Philip Winwood eBook

This eBook from the Gutenberg Project consists of approximately 352 pages of information about Philip Winwood.

“You insolent wretch!” said Margaret, ready to cry with rage and confusion.

“This is outrageous,” ventured Mrs. Faringfield, daring to look her indignation at Ned.  “William, how can you tolerate such things said about your daughter?”

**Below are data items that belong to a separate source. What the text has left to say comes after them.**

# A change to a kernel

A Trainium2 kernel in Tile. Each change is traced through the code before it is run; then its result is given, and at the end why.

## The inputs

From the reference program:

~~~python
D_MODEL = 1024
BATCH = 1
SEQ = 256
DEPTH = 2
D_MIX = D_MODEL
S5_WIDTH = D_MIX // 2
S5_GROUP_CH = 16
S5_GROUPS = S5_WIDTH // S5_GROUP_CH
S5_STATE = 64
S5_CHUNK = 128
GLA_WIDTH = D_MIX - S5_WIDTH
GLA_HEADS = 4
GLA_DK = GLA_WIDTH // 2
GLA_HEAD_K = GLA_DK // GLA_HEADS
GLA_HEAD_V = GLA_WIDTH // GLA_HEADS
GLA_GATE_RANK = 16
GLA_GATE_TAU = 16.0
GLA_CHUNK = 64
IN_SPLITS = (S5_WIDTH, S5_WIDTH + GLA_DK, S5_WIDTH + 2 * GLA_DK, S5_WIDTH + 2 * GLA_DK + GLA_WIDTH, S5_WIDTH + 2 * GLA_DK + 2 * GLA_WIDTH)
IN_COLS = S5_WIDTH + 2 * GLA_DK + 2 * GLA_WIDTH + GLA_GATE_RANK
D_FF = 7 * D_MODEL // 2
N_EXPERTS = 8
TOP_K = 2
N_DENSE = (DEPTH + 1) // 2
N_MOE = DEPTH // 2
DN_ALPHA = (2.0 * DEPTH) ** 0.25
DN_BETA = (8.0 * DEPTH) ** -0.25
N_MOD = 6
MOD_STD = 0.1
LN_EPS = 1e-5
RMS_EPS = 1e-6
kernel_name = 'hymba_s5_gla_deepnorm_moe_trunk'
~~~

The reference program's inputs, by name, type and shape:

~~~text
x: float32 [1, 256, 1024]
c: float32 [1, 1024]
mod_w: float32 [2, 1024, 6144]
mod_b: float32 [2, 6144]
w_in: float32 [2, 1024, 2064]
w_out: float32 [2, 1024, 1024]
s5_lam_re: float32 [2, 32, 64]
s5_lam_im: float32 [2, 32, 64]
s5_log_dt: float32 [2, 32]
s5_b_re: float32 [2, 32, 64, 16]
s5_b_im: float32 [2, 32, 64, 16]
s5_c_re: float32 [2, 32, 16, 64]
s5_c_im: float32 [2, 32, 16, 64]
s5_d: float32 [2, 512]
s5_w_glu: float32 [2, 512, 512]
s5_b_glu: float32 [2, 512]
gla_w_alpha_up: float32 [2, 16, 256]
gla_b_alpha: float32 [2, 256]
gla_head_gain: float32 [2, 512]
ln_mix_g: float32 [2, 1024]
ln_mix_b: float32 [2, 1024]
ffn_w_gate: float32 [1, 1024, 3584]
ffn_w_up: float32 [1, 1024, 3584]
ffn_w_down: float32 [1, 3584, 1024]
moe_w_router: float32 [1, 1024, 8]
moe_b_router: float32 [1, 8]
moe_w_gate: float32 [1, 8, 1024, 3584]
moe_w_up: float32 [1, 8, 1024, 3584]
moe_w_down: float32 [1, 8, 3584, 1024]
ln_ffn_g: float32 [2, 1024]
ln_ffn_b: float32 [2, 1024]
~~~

But Mr. Faringfield had been studying his daughter’s countenance all the while.  Alas for Margaret, she had never given pains to the art of dissimulation, or taken the trouble to learn hypocrisy, or even studied self-control:  a negligence common to beauties, who rely upon their charms to carry them through all emergencies without resort to shifts.  She was equal to a necessary lie that had not to be maintained with labour, or to a pretence requiring little effort and encountering no suspicion, but to the concealment of her feelings when she was openly put to the question, her powers were inadequate.  If ever a human face served its owner ill, by apparently confessing guilt, where only folly existed, Margaret’s did so now.

“What I may think of the rascal who says these things,” replied Mr. Faringfield, with the unnatural quietness that betrays a tumult of inward feelings, “I will tolerate them till I am sure they are false.”  His eyes were still fixed on Margaret.

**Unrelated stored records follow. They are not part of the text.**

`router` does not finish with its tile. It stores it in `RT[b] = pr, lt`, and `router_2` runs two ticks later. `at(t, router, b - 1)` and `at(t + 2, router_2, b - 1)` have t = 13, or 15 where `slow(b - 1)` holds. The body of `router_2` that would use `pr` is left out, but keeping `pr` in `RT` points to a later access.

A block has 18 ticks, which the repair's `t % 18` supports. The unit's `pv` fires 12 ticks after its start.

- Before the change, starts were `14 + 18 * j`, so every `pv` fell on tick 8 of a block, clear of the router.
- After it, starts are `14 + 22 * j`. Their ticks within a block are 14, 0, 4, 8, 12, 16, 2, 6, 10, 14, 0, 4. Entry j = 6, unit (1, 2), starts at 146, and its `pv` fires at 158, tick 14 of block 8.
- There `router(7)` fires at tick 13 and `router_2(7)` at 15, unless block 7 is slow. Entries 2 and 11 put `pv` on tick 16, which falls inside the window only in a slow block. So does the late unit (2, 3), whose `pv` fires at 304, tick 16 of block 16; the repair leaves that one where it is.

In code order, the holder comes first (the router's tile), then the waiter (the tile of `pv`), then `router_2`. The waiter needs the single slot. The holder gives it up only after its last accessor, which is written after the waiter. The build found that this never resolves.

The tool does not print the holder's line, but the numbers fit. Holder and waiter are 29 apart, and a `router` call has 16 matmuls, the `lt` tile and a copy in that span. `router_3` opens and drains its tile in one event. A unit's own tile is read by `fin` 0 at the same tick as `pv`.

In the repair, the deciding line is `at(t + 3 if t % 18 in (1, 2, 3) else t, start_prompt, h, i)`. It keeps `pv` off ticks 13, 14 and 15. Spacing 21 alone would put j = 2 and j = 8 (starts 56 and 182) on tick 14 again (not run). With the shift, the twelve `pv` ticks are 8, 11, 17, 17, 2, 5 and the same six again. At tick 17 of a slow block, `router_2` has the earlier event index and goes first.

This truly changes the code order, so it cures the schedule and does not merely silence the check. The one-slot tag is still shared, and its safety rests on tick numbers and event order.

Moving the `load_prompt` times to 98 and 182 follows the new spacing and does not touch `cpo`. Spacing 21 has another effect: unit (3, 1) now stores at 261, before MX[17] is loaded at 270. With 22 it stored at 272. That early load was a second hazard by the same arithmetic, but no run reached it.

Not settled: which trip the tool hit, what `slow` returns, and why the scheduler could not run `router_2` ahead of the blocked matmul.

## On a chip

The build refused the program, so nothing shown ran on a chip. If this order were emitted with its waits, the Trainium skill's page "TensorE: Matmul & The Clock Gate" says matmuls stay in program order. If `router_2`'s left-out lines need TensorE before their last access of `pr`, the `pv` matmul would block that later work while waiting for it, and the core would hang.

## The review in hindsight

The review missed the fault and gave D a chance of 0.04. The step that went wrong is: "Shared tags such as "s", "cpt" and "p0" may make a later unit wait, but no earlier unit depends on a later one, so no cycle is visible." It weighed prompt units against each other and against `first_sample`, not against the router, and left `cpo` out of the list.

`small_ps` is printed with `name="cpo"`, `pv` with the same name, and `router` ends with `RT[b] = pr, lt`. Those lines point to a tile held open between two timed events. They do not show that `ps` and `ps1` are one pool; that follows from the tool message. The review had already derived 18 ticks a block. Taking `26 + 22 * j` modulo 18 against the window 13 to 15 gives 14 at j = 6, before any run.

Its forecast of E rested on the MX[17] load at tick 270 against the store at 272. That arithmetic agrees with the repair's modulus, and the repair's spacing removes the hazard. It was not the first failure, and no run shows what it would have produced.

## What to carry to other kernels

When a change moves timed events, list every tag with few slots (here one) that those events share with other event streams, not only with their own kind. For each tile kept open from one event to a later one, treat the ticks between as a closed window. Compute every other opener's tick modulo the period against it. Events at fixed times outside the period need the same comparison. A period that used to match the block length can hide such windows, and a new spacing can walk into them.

“What!” said she, a little hysterically.  “Do you pay attention to the slanders of such a fellow?  To an accusation like that, made on the mere strength of a gentleman’s manner of mentioning me?”

“No, but I pay attention to your manner of receiving the accusation:  your telltale face, your embarrassment—­”

“’Tis my anger—­”

“There’s an anger of innocence, and an anger of guilt.  I would your anger had shown more of contempt than of confusion.”  Alas! he knew naught of half-guilt and its manifestations.

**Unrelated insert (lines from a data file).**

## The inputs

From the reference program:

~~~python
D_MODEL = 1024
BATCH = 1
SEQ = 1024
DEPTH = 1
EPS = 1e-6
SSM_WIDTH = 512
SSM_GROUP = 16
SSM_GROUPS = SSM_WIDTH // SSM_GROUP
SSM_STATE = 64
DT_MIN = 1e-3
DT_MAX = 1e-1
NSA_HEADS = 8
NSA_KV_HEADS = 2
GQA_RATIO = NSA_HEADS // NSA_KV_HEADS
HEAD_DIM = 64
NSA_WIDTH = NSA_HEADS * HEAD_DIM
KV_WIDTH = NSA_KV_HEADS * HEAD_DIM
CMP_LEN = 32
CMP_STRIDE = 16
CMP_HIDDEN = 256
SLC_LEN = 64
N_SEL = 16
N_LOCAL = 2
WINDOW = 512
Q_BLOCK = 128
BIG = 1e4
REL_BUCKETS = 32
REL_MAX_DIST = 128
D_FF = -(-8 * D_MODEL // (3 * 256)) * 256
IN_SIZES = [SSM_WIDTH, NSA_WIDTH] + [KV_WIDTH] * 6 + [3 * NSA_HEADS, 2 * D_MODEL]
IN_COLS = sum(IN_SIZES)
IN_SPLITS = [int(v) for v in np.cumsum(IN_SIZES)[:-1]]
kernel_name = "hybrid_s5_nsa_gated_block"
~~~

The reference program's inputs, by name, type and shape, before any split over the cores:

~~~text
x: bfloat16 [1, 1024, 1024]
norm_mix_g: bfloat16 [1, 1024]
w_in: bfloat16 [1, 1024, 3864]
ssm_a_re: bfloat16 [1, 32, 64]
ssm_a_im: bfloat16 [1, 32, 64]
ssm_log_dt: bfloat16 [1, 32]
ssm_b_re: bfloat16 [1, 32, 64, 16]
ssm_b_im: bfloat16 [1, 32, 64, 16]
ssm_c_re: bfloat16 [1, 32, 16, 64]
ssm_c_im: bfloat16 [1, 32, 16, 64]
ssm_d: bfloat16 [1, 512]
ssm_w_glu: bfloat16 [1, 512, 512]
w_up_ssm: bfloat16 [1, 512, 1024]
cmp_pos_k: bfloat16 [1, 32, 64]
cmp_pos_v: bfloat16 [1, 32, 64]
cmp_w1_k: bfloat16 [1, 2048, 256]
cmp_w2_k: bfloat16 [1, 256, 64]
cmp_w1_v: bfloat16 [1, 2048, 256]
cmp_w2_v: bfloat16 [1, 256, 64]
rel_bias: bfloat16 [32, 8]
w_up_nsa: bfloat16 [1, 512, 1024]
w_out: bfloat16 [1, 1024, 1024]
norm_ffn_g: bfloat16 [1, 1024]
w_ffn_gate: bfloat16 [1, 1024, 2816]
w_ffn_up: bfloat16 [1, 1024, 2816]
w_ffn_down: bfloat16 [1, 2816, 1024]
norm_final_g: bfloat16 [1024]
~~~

“How can you talk so?—­I won’t listen—­such insulting innuendoes!—­even if you are my father—­why, this knave himself says I betrayed Captain Falconer’s scheme:  how could he think that, if—­”

“That proves nothing,” said Ned, with a contemptuous grin.  “Women do unaccountable things.  A streak of repentance, maybe; or a lovers’ quarrel.  The point is, a woman like you wouldn’t have entered into a scheme like that, with a man like him, if there hadn’t already been a pretty close understanding of another kind.  Oh, I know your whole damn’ sex, begad!—­no offence to these other ladies.”

“William, this is scandalous!” cried Mrs. Faringfield.  My mother, too, looked what it was not her place to speak.  As for Tom and me, we had to defer to Mr. Faringfield; and so had Cornelius, who was very solemn, with an uneasy frown between his white eyebrows.  Poor Fanny, most sensitive to disagreeable scenes, sat in self-effacement and mute distress.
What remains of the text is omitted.